За спиной Рона Гре зашуршало, что указывало на то, что кто-то проник в лабораторию. По идее это мог быть только лысый Роооз. Рон Гре обернулся.

Это и был лысый Роооз. Но прежде чем Рон Гре успел представить разнос, который последует — а налицо установка, вывернутая наизнанку, — Роооз заговорил, причем довольно необычно.

— Здравствуйте, любезнейший, — сказал Роооз. — Проводим, получается, запрещенные опыты?

— Вам виднее, — дипломатично ответил Рон Гре.

— Виднее, любезнейший, — подтвердил лысый Роооз, кивая кубическим черепом. — Мы, кажется, склонны к далеким выводам? С огнем играем помаленьку, не так ли? А теорию игр, получается, подзабыли?

— Не изучали, — миролюбиво сказал Рон Гре. — Я же всего-навсего техник.

Лысый Роооз очень удивился.

— Техник? А где хозяин установки? — На ладони Роооза возник памятный кристалл. — Некто Роооз?

Рон Гре не успел решить для себя, что делать, как в лаборатории появился еще один, совершенно незнакомый.

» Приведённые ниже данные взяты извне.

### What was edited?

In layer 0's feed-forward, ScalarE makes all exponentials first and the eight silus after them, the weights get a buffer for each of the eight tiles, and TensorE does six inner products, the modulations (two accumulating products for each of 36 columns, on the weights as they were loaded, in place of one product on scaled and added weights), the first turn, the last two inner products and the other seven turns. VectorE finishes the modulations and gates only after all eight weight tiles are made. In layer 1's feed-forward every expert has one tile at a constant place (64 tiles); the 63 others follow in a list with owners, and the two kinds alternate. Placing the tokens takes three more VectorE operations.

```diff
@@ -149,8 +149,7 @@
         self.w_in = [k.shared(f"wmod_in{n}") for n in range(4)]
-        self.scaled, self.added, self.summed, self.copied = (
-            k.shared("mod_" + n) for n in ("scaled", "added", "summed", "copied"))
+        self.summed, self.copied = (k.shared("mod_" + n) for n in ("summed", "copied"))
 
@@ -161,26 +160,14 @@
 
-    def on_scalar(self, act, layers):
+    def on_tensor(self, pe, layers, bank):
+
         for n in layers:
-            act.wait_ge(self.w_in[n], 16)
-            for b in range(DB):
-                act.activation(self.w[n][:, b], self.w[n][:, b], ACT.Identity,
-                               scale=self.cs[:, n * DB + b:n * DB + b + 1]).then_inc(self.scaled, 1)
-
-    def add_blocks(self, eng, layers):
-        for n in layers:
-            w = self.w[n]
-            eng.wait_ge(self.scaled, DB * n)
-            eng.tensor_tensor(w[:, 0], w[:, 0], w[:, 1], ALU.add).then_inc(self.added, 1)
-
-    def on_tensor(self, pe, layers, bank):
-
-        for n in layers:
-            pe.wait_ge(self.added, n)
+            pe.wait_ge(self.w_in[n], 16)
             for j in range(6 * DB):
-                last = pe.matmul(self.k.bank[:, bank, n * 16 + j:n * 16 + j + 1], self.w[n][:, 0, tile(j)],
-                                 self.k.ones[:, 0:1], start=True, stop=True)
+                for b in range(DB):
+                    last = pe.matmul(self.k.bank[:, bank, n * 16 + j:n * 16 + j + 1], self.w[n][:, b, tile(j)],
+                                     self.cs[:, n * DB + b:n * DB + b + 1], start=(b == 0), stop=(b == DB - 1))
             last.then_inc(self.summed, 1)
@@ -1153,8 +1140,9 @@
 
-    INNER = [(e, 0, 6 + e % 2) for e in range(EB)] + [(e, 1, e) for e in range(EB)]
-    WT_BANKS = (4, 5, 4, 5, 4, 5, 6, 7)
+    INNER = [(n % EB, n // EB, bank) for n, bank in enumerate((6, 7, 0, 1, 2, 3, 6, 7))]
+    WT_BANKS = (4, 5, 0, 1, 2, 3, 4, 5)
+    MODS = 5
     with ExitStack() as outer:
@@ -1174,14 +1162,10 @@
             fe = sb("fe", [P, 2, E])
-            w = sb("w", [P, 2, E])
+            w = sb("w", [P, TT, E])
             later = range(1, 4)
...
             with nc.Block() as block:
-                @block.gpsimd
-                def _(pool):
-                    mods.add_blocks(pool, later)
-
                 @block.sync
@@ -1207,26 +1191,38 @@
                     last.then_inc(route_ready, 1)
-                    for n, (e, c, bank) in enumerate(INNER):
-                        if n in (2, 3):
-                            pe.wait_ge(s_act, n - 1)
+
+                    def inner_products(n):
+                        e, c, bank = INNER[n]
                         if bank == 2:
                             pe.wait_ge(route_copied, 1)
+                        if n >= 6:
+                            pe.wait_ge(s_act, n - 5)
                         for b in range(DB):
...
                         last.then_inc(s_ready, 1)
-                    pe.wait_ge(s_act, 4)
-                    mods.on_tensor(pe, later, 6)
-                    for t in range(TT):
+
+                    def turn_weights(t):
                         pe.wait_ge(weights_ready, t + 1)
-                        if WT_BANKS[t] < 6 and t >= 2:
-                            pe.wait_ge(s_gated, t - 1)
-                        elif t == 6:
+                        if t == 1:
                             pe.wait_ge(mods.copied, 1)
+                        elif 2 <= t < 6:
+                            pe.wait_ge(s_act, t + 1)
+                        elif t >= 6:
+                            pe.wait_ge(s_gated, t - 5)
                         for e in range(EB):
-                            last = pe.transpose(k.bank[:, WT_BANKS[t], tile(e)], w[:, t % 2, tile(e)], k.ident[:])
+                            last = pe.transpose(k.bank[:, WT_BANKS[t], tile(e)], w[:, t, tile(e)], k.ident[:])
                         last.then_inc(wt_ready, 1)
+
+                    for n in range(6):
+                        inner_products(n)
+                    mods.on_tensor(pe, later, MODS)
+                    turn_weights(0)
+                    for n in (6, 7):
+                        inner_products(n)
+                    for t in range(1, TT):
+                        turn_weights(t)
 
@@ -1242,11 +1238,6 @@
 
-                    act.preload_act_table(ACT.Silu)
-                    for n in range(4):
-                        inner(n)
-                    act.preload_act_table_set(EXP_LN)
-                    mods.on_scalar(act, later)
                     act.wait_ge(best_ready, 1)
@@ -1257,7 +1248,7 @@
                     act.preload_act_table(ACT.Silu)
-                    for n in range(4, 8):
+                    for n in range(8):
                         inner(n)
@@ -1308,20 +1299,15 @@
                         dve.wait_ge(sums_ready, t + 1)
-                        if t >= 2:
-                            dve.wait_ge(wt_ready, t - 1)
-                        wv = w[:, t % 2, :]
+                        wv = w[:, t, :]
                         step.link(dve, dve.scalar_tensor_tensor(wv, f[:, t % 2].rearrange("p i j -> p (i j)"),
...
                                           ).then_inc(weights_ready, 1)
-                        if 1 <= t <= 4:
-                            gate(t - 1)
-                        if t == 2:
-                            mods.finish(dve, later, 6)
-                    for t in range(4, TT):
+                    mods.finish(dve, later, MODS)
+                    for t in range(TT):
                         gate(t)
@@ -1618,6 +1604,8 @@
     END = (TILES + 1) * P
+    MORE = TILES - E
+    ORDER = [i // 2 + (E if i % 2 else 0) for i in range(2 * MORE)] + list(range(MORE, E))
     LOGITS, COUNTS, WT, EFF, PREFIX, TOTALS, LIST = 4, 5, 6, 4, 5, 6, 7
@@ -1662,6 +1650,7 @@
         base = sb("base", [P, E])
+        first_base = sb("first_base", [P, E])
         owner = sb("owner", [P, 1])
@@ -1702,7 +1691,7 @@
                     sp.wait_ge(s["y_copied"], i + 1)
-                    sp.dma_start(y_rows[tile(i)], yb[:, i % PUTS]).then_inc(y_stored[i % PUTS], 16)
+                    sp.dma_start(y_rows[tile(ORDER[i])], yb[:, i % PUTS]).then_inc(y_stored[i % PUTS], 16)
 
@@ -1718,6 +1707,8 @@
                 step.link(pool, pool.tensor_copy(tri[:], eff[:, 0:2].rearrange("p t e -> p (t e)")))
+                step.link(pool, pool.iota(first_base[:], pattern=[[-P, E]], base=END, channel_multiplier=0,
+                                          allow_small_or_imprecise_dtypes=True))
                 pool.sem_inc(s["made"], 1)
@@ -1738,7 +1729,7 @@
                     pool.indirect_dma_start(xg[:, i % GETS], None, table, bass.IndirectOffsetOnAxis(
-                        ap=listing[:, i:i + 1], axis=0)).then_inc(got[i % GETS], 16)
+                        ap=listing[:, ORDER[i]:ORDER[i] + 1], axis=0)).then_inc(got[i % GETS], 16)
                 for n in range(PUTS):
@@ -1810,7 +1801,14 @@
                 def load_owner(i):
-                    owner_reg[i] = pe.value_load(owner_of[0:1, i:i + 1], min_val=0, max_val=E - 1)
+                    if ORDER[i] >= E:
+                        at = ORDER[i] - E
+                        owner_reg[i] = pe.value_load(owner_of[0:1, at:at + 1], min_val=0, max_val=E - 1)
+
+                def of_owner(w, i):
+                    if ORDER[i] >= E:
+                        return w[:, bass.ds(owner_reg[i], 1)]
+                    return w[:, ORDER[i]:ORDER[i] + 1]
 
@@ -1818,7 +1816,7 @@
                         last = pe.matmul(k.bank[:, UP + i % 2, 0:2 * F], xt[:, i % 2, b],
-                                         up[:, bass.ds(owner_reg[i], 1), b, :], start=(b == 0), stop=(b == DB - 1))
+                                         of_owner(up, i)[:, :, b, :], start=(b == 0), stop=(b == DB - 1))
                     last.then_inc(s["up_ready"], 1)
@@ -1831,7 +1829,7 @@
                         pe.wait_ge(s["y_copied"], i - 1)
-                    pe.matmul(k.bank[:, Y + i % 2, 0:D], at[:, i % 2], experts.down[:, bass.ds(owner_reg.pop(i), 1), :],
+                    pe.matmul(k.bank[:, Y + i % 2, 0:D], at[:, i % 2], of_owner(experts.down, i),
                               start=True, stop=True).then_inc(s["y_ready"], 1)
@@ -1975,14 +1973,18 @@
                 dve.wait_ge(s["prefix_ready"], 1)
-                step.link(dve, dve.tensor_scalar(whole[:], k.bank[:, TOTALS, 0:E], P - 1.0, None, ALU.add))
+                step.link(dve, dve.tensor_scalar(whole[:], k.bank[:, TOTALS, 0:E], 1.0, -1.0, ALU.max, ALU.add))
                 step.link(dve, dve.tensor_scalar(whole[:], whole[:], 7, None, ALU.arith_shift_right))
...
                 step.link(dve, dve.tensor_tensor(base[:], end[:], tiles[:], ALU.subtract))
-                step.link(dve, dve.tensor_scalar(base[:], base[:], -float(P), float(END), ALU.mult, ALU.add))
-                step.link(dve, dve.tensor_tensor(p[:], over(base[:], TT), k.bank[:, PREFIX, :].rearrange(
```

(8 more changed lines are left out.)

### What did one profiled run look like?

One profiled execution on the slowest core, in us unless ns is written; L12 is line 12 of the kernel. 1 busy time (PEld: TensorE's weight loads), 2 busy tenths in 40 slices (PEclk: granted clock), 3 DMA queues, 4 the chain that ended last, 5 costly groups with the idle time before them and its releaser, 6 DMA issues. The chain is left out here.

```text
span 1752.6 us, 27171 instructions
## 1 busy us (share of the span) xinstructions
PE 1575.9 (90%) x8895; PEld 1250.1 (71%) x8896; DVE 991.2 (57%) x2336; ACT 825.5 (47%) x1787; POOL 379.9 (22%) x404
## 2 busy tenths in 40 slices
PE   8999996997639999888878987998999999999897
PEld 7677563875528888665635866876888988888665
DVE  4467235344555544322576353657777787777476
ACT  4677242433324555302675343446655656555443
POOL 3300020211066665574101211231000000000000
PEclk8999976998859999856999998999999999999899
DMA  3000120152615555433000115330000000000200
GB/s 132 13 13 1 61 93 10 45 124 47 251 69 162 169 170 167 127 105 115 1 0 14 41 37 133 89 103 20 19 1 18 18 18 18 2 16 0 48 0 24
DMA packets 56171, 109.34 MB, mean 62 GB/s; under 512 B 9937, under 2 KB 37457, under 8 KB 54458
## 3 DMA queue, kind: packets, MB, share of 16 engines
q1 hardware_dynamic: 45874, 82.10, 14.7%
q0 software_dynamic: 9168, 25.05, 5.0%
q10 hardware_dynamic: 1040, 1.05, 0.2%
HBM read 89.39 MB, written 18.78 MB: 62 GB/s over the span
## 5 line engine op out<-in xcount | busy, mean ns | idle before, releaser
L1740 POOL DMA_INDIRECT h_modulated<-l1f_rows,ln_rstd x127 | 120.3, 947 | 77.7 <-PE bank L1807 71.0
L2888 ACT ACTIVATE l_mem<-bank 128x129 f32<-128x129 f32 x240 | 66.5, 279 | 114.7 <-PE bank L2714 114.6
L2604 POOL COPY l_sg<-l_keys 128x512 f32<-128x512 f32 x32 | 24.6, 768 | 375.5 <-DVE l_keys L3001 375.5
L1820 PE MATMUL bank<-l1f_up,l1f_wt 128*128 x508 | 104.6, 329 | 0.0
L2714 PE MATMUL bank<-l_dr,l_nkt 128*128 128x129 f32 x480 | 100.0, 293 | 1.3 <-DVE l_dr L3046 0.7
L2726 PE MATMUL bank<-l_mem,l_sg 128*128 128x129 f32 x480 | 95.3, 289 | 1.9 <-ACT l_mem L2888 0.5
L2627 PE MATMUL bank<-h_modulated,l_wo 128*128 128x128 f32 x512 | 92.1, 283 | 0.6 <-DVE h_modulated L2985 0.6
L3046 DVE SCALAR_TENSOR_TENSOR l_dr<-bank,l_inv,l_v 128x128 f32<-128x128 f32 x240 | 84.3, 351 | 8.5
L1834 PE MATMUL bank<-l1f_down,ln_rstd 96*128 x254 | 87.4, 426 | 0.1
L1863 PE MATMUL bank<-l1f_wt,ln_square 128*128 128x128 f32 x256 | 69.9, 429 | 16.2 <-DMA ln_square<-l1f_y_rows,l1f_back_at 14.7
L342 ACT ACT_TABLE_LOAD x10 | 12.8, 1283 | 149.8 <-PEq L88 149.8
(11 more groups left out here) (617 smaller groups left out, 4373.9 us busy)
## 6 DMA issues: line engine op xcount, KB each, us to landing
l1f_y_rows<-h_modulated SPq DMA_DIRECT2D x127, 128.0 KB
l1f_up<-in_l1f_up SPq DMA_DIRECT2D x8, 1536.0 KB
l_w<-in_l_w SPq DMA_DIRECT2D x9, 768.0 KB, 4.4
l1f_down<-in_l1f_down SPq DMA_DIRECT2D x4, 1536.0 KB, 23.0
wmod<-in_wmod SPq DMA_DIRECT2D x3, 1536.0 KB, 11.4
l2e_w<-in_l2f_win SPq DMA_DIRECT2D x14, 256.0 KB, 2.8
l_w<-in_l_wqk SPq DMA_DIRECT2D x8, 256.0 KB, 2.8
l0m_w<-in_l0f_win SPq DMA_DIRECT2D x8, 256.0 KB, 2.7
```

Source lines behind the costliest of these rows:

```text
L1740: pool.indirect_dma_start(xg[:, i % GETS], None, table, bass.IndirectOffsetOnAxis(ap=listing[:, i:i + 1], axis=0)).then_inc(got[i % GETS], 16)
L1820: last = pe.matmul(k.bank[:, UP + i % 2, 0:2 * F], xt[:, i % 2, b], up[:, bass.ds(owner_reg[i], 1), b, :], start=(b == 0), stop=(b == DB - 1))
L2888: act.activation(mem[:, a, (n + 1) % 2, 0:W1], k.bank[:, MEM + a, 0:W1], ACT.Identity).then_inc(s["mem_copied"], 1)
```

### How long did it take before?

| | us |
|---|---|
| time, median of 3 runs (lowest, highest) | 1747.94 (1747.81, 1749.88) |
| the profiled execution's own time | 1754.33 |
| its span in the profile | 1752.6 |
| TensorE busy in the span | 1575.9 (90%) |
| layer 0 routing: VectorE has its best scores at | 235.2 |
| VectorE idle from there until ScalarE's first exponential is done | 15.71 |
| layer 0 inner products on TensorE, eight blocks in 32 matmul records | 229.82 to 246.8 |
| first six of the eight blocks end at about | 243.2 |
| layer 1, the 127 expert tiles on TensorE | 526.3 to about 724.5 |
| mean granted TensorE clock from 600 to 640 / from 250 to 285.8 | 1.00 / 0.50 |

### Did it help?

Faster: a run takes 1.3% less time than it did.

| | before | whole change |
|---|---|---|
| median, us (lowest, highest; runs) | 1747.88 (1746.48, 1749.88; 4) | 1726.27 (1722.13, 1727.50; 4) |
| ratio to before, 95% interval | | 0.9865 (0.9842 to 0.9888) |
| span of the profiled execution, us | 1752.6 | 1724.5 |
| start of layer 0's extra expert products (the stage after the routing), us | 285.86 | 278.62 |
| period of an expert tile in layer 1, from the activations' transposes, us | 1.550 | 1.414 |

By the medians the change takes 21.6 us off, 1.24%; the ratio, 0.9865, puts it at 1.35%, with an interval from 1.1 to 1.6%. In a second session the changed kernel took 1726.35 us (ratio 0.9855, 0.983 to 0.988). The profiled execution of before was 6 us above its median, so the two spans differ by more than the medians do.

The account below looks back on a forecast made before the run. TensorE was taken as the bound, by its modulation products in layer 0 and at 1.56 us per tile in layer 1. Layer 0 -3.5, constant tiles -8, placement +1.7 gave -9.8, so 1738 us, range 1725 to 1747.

— Я здесь, — сказал он. — А почему вы не явились на пункт обмена? Вы похитили мое тело! Я буду жаловаться в Бюро Наказаний!

Лысый Роооз самодовольно усмехнулся.

8. Табор аборигенов

И вот лже-Миронов проводит меня через взлетное поле, среди кораблей (некоторые жутко запущены), потом сквозь этот их городок, больше всего напоминающий трущобы проклятой древности, потому что сделаны домики из чего придется, и мне даже становится понятно, куда делись куски оболочки, которых не хватает на некоторых звездолетах. Нет, думаю, голубчики, моей-то обшивкой вам при всей вашей «автономии» поживиться не удастся, потому что корпус нашего корабля после встречи с метеоритами годится разве что на изготовление решета. А Роберт лже-Миронов подводит меня тем временем к самому хилому домишку, и мы вместе входим внутрь. Там нас встречает штурман Николай Криницкий, которого я довольно хорошо знаю, хотя он и учился на год раньше меня, и который — я в последнем уверен — работает сейчас смотрителем где-то на глубоководных плантациях.